At 15:34 local time (08:34 UTC), the Dragonair captain told the air traffic controller that he was 24 km away from the airport at an altitude of 750 m and that the Thai Airways aircraft was about 9 km in front of him. Because Dragonair's Boeing 737 was closer to the airport and flew at a lower altitude, it was the first to land. The Dragonair aircraft then turned right for the final approach to Runway 27. A few seconds later, the Thai pilots were given permission to drop to 1000 m and instructed to land second.

Immediately thereafter, the approach control was again called by the Thai crew, who stated that the position of the Dragonair flight was incorrect. The Thai pilots also told the air traffic controller that they were only 15 km away from the airport, even though their aircraft was further away at that time. The Thai aircraft was then given priority by the air traffic control at 15:36 for landing.
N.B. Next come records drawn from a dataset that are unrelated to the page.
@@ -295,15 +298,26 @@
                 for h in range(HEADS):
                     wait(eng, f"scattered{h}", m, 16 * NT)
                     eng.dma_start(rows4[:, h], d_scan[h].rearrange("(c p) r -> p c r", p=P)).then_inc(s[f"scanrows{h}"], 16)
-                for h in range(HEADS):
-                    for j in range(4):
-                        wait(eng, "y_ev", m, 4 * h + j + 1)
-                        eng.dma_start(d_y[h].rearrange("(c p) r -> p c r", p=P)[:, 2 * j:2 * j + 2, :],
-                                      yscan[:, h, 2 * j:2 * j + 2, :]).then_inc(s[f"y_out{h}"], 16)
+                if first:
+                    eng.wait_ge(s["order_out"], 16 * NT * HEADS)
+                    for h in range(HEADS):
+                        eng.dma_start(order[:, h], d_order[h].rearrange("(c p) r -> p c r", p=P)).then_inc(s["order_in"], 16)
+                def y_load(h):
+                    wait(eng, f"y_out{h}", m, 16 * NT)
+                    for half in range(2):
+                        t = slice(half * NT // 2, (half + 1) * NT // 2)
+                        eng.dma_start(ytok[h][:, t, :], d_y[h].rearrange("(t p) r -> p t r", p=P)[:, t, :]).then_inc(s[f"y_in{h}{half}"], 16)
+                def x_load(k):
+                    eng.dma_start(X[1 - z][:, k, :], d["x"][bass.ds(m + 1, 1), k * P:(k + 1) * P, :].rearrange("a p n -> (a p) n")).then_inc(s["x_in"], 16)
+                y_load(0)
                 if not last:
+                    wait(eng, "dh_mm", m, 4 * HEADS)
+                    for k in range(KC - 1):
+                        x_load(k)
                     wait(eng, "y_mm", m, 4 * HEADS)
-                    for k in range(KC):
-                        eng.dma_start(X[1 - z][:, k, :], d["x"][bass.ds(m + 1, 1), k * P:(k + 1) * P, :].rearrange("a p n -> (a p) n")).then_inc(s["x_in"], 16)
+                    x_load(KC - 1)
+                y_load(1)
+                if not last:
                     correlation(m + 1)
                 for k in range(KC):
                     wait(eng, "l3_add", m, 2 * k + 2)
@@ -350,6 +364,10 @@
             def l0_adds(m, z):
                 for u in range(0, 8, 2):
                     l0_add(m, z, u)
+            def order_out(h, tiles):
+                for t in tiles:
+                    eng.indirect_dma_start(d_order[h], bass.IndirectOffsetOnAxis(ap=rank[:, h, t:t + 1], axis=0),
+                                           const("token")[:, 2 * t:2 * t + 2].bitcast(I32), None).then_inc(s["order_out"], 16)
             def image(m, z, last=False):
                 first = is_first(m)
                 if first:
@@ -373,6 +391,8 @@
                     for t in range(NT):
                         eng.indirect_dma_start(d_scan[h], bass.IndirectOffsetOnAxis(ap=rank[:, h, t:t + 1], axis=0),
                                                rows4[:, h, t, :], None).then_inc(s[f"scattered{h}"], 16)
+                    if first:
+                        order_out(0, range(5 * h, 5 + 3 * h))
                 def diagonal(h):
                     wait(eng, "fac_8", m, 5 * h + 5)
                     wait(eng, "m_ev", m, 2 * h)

The captain of the Dragonair flight now warned the Thai crew of a possible collision because the Thai Boeing 737 would intercept its flight path. As a result, the Thai Airways crew reduced the aircraft's speed. A lapse in concentration by the flight crew occurred allowing the speed of Flight 365 to fall below the minimum limit. When the speed had dropped to 163 kn, the stick shaker activated. The aircraft slowed down for another ten seconds and then entered a stall a speed of 152 kn. In an attempt to recover from the stall, the captain increased engine power and retracted the landing gear. This failed as the aircraft was now at a low altitude. The plane crashed into the Andaman Sea 15 km east of the airport, and sank into a seabed that was 20 m deep. Everyone on board the aircraft was killed.

== Investigation ==
The probable cause for the crash of Flight 365 was determined to be "The pilot slowed the aircraft and it stalled while the pilot prepared to land first as advised by Phuket approach control. It appears that he was worrying and not sure whether he was able to land first because the pilot of the second aircraft gave warning that the first aircraft was above him and could not descend passing through his level. The pilot added power and raised the gear after the stick shaker activated but couldn’t execute a recovery before hitting the sea." In addition to pilot error, the air traffic controller was blamed for failing to keep Flight 365 and the Dragonair 737 adequately separated.

In the aftermath of the incident, the two air traffic controllers involved in the incident were assigned to other positions.